Ashnault, Suriano claim 1st-place finishes at Cliff Keen Invitaitonal
For the first time since 2014, the Rutgers wrestling team made the trip to Las Vegas, Nev. for the Cliff Keen Invitational this past weekend. After two days of competition, head coach Scott Goodale and the No. 25 Scarlet Knights (5-1) ended the tournament with two champions in their weight classes and a combined team record of 16-14.
Rutgers accomplished its goal of a top-10 finish by placing 9th out of 42 competing schools and finished the weekend with 66.5 total team points.
No. 3 junior 133-pounder Nick Suriano and No. 2 graduate student 149-pounder Anthony Ashnault both went undefeated in the tournament en route to first place finishes in their respective weight classes.
“It’s awesome to have them both go deep into tournaments,” Goodale said. “I’m not sure if they will admit it, but they’re kind of feeding off of each other. When one guy does something special, the other guy wants to do something special. It’s a good thing to have right now.”
Ashnault also picked up his 100th career win in the tournament to become the first Knight to claim that feat since alumnus 141-pounder Trevor Melde in 2012. Going a perfect 5-0 on the weekend, Ashnault is now the owner of 102 career wins, tied with Andy Roy for 14th on the program's all-time wins list.
In a weight class that saw participation by 14 of the top 20 133-pounders in the country, Suriano cruised to a first place finish and the top rank in the country in this weekend’s tournament.
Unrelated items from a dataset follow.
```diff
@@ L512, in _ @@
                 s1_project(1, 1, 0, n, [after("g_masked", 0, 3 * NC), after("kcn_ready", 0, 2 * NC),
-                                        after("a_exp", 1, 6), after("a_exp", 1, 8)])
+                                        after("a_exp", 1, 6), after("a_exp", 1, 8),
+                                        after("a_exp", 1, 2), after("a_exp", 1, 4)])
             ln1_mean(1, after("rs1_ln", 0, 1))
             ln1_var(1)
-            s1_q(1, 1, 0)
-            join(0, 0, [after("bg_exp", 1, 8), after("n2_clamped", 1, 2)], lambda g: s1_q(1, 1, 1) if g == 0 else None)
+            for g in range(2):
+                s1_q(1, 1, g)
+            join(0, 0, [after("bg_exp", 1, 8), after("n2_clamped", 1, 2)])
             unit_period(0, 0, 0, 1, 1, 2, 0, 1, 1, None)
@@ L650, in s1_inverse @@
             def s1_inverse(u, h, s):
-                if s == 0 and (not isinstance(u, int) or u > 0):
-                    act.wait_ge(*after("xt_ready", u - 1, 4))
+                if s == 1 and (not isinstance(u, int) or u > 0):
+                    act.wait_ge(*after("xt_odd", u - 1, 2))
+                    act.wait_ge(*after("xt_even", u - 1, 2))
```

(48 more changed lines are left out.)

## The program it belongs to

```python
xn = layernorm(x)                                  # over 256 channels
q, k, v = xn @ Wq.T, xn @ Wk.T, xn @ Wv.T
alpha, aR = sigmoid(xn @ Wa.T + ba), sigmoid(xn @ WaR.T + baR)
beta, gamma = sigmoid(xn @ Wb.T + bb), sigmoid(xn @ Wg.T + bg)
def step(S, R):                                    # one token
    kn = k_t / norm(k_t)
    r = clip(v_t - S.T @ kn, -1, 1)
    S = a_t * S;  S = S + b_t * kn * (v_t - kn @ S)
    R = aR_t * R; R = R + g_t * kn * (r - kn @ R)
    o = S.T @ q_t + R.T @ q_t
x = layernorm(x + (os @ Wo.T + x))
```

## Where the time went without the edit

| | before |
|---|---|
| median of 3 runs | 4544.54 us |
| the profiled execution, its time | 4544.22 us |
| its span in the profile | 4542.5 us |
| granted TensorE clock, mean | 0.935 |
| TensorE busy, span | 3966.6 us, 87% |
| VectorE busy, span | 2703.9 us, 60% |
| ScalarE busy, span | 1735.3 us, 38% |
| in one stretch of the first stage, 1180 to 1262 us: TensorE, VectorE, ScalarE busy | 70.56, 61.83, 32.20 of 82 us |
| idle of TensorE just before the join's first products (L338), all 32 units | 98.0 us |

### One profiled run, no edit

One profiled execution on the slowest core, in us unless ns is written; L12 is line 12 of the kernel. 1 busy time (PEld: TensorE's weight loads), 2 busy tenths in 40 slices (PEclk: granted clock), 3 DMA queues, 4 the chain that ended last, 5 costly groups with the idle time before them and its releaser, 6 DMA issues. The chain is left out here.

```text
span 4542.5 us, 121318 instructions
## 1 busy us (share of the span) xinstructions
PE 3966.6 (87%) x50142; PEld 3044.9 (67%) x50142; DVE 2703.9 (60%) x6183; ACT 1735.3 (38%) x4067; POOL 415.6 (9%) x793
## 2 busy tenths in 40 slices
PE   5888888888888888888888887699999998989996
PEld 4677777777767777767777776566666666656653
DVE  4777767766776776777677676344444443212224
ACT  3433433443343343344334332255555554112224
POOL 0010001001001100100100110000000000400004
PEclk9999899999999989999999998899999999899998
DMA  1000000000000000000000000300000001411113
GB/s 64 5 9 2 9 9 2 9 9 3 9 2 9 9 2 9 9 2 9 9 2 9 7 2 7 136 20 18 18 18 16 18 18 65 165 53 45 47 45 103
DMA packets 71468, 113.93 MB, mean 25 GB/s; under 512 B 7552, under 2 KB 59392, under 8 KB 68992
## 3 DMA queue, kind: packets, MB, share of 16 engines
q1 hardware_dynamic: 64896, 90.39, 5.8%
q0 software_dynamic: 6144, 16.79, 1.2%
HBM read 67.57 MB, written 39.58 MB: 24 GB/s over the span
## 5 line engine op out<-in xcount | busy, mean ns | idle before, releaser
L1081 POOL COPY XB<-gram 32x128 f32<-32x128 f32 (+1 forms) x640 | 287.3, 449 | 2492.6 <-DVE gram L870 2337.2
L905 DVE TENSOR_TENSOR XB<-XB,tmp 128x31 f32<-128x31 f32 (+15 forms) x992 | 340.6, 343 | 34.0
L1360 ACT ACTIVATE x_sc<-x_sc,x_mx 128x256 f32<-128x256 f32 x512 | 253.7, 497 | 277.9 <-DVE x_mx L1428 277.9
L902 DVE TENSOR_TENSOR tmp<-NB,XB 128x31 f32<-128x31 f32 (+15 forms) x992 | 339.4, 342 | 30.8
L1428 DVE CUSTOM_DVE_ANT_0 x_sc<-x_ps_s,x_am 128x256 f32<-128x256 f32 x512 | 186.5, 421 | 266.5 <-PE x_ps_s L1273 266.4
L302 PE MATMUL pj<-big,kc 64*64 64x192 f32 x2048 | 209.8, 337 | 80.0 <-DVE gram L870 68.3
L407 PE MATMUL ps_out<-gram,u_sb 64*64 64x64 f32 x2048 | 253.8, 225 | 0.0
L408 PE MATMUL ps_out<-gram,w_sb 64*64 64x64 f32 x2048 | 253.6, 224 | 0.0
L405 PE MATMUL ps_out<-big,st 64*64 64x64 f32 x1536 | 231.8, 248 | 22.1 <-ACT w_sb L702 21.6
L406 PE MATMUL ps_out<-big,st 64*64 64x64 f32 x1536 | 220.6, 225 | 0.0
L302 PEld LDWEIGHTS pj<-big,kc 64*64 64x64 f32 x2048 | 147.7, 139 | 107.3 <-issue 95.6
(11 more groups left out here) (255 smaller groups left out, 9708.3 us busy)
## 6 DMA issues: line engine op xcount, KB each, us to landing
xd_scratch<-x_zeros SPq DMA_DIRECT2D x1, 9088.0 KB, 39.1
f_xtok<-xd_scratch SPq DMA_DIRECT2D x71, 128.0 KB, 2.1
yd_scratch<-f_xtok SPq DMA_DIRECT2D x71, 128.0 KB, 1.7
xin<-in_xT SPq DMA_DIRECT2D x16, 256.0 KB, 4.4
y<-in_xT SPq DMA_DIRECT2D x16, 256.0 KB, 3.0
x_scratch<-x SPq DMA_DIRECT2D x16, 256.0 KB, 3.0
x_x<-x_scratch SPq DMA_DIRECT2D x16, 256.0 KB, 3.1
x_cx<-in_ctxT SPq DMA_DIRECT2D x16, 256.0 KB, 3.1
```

He soundly defeated all but one of his opponents with his only challenge of the day coming from Missouri’s John Erneste, in the semifinals round. The Paramus, N.J. native won that semifinal bout in a close 3-2 decision.
“Their preparation was awesome. They were locked in with laser-beam focus the whole weekend with what they wanted to accomplish here," Goodale said. "They wrestled extremely well and they deserved to win. Now it’s about getting back home and getting some rest as we look at what we did right and what we can work on.”
Despite two individual weight class first place finishes, four Rutgers wrestlers failed to advance past the first round of the tournament. Sophomore 125-pounder Shane Metzler, junior 141-pounder Peter Lipari, senior 184-pounder Jordan Pagano and sophomore 197-pounder Matthew Correnti all suffered defeats in the first round.
Both Metzler and Pagano lost in the first round while sophomore 174-pounder Joseph Grello fell in the round of 16. All three fell in the consolation rounds with Grello advancing to the round of 8 in that bracket.
The best finish by a Knight not named Suriano or Ashnault was No. 16 graduate student 157-pounder John Van Brill, who reached the 157-pound quarterfinals before falling to North Carolina's Kennedy Monday. He also tallied two pins in the tournament, tied for the team high.
“We had two really good guys wrestle really well. Johnny Van Brill got back to being Johnny Van Brill. It was exciting, and that’s good,” Goodale said to NJ Advance Media. “Joe Grello had a couple of big wins in there. But other than that, we had a bunch of guys not win any matches. And that hurts. That stings right now … we have to get better.”
Grello matched Van Brill with two pins in the tournament. Grello was the only Rutgers wrestler to finish with a .500 record with wins by fall in the first round against Citadel’s Kyle Kretzer and in the first consolation round against Hofstra’s Sage Heller.
The Knights were forced to forfeit the entire 165-pound weight class bracket after true freshman Stephan Glasgow was scratched from the lineup due to injury. Glasgow was originally projected to get a rematch with Utah Valley’s Demetrius Romero after losing to Romero in his only defeat earlier in the season.
Junior heavyweight Christian Colucci earned a first-round victory over Citadel’s Michael McAleavey, his lone win, before being defeated by Utah Valley’s Tate Orndorff in the round of 16 and Nebraska’s Patrick Grayson in the first consolation round.
“We’ve got to get a lot better,” Goodale said. “Maybe we have to make some changes, do some things differently, switch up the lineup. Things have to happen, and it starts in our room.”